I took these kind of casual lessons from her for about another year and then it was off to college. I really missed doing that.
But if you were sixteen...
Yeah, I graduated just before I turned eighteen. Anyway, Mrs. Mashburn lived to be ninety-nine years old, and every time I saw her over the next thirty years I told her how much she meant to me, and how any real accomplishment I'd had with music was because of her. I'm sure scores of people felt that way about her. What she did for me can't be measured, especially in terms of creativity and persistence.
Photo: Allison Flynn / Daily Courier
She played piano in churches and at weddings and so on until she was ninety-five. She understood modernism. She told me about minimalism. She told me to listen to John Cage, and I bought his recordings because of her.
I think of her now as possessing a kind of genius that embodied the the musical knowledge of the late nineteenth through the mid-twentieth century. She was an artist, and insightful, and generous. Knowing her was a gift. It was Providence, I'd definitely call it that.
Right. I took a lot of different courses, some art, some music. Literature was my weak area, so I thought that was what I needed most. I rounded out the B.A later with a teacher's license.
I just didn't want it, the academic politics and all that. I've stayed busy enough with the credentials I have.
But you were with bands in college, and afterwards. What were they like?
Club bands. Not so much the bar scene, entertainment bands that play cover tunes, but the grubby little hipster- type clubs. College gigs once in a while when we could take advantage of good press reviews. We played our own songs, but the audiences didn't like us much. We played Velvet Underground and Iggy Pop songs and they didn't like those either. I was in a group that opened for John Cale once, though, and that was the high water mark for me. And we were always recording as well as doing gigs, so that was productive. That sort of thing comes and goes, though. The whole situation is pretty ephemeral. For a while there will be a lot of really good bands, then things seem to die out, later to come back. It can be a good thing to take advantage of if it's a creative opportunity, like it was for me, but you have to move beyond it, either by becoming very popular and in demand, turning it into a full-time career, or taking it in a different direction.
Who is John Cale?
He was with the Velvet Underground, he's a solo artist and producer. Worked with Patti Smith and Terry Riley, does a lot of experimental and solo work.
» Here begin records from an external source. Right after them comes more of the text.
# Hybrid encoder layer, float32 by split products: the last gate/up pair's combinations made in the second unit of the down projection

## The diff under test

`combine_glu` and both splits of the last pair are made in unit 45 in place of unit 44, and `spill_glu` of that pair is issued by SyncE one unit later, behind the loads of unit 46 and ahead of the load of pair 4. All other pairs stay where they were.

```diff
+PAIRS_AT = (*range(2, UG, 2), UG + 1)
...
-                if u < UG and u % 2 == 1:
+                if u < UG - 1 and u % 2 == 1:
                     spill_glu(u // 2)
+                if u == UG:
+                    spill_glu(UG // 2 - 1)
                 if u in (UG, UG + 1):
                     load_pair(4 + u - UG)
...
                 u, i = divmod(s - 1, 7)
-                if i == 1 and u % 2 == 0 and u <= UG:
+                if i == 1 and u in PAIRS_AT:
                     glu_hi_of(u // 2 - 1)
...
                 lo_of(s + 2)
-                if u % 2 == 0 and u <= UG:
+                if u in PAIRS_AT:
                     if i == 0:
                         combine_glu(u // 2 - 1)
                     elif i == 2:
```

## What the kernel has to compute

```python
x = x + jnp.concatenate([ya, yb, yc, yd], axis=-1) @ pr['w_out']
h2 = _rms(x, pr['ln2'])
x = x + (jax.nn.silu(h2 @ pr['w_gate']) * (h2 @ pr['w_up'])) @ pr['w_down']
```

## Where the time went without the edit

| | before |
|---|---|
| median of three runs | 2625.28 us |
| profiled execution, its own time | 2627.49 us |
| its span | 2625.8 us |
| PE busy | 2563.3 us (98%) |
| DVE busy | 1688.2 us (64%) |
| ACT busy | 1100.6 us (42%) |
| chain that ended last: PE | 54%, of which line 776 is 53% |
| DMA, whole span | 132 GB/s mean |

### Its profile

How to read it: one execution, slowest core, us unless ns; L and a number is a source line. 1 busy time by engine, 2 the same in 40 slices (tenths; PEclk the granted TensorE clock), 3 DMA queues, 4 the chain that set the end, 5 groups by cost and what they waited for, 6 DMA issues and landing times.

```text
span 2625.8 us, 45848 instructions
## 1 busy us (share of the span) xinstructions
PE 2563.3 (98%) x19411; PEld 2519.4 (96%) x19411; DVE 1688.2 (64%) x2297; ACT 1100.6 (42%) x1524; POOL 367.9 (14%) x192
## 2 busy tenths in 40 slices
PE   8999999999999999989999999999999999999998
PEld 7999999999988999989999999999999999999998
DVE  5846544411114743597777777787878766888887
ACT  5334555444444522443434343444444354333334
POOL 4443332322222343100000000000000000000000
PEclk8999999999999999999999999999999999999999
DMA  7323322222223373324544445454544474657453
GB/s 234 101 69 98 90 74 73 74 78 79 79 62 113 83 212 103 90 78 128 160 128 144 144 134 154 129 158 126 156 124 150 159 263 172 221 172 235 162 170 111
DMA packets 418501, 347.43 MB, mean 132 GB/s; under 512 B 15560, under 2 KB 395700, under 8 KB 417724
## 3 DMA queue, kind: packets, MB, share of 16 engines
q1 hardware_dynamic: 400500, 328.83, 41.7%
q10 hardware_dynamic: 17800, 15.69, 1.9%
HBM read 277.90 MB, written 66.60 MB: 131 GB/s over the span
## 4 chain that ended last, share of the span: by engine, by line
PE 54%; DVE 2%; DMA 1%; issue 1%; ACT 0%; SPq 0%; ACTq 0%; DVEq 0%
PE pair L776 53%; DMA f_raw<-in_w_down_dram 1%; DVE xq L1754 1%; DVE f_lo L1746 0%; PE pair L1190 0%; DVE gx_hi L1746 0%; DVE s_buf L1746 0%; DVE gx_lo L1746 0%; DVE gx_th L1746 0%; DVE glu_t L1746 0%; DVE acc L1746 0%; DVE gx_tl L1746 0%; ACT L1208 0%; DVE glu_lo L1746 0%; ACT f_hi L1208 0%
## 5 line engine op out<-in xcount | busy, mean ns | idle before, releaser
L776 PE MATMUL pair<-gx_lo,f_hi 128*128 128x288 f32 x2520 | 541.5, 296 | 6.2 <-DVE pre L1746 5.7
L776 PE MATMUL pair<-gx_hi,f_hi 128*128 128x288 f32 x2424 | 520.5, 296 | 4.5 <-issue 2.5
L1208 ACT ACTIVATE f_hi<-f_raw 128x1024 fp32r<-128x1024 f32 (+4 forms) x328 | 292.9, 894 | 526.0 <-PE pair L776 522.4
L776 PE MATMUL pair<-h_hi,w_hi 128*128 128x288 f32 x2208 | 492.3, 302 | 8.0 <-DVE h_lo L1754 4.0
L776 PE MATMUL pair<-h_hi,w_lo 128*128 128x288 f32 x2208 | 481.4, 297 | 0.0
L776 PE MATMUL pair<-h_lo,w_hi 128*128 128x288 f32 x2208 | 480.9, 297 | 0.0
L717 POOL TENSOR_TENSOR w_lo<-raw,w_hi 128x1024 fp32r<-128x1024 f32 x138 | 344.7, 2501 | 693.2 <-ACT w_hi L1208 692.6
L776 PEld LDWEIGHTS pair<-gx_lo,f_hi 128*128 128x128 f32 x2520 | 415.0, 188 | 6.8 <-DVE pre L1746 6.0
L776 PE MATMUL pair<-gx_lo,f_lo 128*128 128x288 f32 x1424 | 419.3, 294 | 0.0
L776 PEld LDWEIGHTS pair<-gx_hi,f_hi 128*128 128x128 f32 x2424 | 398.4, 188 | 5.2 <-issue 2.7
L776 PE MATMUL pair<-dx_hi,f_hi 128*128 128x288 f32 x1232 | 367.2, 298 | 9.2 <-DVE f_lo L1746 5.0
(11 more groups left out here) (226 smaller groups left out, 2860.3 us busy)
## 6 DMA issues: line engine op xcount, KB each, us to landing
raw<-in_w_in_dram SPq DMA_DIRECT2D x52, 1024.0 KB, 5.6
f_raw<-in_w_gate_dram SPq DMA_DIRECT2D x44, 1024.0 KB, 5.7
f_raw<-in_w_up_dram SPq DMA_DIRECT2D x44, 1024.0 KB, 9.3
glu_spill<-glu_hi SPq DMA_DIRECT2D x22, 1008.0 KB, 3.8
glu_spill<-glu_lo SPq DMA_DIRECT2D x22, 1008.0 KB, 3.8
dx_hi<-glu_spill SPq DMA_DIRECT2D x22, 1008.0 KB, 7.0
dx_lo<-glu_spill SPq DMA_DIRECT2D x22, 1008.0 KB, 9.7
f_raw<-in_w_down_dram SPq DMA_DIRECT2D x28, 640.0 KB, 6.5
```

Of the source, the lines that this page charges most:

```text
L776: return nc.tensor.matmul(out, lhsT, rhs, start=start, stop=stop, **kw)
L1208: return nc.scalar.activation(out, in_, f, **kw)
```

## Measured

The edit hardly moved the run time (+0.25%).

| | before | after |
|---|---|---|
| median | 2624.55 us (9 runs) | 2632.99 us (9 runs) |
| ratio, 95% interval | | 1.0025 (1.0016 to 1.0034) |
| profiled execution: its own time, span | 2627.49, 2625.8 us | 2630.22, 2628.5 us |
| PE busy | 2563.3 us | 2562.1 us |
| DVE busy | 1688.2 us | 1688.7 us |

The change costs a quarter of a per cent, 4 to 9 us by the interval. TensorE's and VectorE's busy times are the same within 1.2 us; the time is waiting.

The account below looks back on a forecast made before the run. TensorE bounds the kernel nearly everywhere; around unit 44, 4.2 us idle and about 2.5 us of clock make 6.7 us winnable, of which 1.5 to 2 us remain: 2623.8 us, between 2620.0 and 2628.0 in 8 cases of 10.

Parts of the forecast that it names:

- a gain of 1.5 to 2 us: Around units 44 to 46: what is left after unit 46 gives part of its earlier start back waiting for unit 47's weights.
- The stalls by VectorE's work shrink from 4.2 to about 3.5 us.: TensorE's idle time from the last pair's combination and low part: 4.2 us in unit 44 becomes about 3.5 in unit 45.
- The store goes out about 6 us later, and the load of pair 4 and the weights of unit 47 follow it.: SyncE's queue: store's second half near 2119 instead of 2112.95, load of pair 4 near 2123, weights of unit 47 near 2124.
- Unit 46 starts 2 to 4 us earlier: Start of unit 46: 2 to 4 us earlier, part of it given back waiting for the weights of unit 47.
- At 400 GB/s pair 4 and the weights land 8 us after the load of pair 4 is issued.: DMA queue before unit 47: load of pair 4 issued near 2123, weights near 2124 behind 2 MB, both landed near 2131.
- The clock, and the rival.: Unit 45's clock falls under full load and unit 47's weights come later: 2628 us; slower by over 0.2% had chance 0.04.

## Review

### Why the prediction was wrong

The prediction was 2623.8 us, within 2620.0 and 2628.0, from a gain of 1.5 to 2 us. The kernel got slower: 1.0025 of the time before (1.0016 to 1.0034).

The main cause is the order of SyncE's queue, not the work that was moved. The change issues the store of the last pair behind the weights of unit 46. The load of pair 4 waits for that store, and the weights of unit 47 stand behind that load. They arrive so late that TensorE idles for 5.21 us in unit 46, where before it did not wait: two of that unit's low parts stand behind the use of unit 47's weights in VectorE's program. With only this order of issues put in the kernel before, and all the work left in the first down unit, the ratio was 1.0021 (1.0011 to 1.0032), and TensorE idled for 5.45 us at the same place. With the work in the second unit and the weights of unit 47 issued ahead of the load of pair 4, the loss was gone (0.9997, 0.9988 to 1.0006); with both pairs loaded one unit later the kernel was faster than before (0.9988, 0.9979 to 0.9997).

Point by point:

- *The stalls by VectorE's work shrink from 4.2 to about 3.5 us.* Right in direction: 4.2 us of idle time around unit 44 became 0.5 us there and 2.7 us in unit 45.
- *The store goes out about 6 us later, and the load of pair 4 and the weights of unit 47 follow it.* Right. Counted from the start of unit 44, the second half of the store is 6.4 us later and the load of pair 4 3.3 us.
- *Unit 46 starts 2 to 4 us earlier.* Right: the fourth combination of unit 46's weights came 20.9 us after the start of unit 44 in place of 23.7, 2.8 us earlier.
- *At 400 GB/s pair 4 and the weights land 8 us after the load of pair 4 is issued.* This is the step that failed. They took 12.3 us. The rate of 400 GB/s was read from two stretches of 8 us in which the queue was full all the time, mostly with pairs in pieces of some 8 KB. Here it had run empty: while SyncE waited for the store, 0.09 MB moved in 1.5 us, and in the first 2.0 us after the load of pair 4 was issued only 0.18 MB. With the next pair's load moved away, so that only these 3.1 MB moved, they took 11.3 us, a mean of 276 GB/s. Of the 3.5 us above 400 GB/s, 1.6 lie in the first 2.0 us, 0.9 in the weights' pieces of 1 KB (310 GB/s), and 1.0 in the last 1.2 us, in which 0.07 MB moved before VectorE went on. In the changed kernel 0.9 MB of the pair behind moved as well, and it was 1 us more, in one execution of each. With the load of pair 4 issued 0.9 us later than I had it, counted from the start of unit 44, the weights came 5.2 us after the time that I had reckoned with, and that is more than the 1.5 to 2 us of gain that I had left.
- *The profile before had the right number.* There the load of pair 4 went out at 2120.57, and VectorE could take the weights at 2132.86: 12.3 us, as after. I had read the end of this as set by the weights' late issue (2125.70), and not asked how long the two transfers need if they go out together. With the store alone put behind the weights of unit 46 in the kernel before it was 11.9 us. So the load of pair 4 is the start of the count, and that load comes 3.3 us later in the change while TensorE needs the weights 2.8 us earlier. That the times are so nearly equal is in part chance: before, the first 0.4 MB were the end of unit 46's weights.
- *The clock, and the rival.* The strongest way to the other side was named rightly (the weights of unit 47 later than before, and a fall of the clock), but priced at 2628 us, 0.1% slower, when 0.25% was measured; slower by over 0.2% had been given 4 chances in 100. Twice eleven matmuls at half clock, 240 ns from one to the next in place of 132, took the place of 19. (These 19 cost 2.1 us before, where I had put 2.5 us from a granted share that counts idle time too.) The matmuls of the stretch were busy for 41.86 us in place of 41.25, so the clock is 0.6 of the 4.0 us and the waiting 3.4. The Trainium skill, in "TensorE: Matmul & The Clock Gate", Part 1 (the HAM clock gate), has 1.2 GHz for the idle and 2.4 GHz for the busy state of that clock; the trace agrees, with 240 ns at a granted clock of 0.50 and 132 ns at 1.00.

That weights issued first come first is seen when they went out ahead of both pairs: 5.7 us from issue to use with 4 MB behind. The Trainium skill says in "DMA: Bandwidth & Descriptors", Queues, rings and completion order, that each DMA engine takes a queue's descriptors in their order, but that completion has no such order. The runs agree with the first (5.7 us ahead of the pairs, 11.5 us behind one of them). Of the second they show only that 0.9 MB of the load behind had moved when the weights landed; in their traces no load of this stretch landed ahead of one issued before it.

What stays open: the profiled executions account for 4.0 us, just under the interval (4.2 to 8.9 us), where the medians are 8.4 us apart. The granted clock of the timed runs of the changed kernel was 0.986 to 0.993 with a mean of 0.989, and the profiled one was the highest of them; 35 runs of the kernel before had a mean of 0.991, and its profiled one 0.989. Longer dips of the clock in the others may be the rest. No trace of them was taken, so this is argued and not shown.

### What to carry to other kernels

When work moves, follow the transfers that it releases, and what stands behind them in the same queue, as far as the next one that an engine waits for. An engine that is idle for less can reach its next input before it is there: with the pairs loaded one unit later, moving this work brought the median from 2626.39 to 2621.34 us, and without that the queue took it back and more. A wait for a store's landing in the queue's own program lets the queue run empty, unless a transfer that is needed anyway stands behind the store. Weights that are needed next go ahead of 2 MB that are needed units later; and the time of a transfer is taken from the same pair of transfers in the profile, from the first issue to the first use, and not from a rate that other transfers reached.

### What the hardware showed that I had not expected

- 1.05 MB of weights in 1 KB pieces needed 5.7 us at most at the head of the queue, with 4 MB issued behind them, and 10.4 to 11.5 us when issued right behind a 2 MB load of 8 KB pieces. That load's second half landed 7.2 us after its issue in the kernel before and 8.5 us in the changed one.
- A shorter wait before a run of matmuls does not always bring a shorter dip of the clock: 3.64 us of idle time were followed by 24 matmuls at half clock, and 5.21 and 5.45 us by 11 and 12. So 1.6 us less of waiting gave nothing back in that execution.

A great artist and human being is who he is.
How about the sound? I guess I'm asking for a description regarding genre and style.
Oh, well, it was long jams, stretching things out, lots of improvising. Kind of punkish on the one hand and jazzy on the other, some blues-based stuff and some slow, gloomy things. Like I said, we weren't very popular, but the newspaper critics would say some good things about us because we were pretty unconventional in the context of eighties rock, so we could get out into that club circuit a little, for a while. We weren't trendy and did not fit in with that early MTV sort of thing and build a following and become popstars. Man, think of how dated that sounds now. But we didn't sound like pop music sounded, or look the part of video stars, and most of the time there was never a specific set of players, just a lot of different people, guitarists and instrumentalists and drummers, passing through around the bass player and me. Yeah, we were unconventional, if nothing else. We probably never sounded the same from one show to another.
That all led up to putting my own studio together, ultimately, since we were always recording. That was on the old analog equipment, eight and sixteen tracks. Then I got a four track for making demos and moved pretty quickly into digital recording, just as the programs like Cakewalk and the Sonic Foundry workstations were making that possible. It's held my interest ever since.
All this over a period of, what, twenty years?
More like thirty five, really. I had done some small recordings and performances with piano and synthesizer players before I worked with any full combos, and met my wife about then. We've always shared a lot of different interests, particularly with the arts, traveling, going to museums and shows. We've seen Stan Getz and Gilberto, Gerry Mulligan, Buddy Rich, Lou Reed, the Stones, Blue Man Group. We went to Brian Eno's Illustrated Talk and it was amazing and enlightening for both of us. We've always been wrapped up together in the same ideas, and they've always involved the arts and music. In the last few years it's all become a single expression between us, a kind of combination of the visual and intuitive with the auditory and theoretical creative impulses, you might say.
You realize this sort of talk might be considered pretentious or elitist.
Yeah, but by whom? Am I supposed to apply to those who think that way for some kind of avant-garde credentials? That's just a way of saying, "I don't like you and I don't like what you're doing".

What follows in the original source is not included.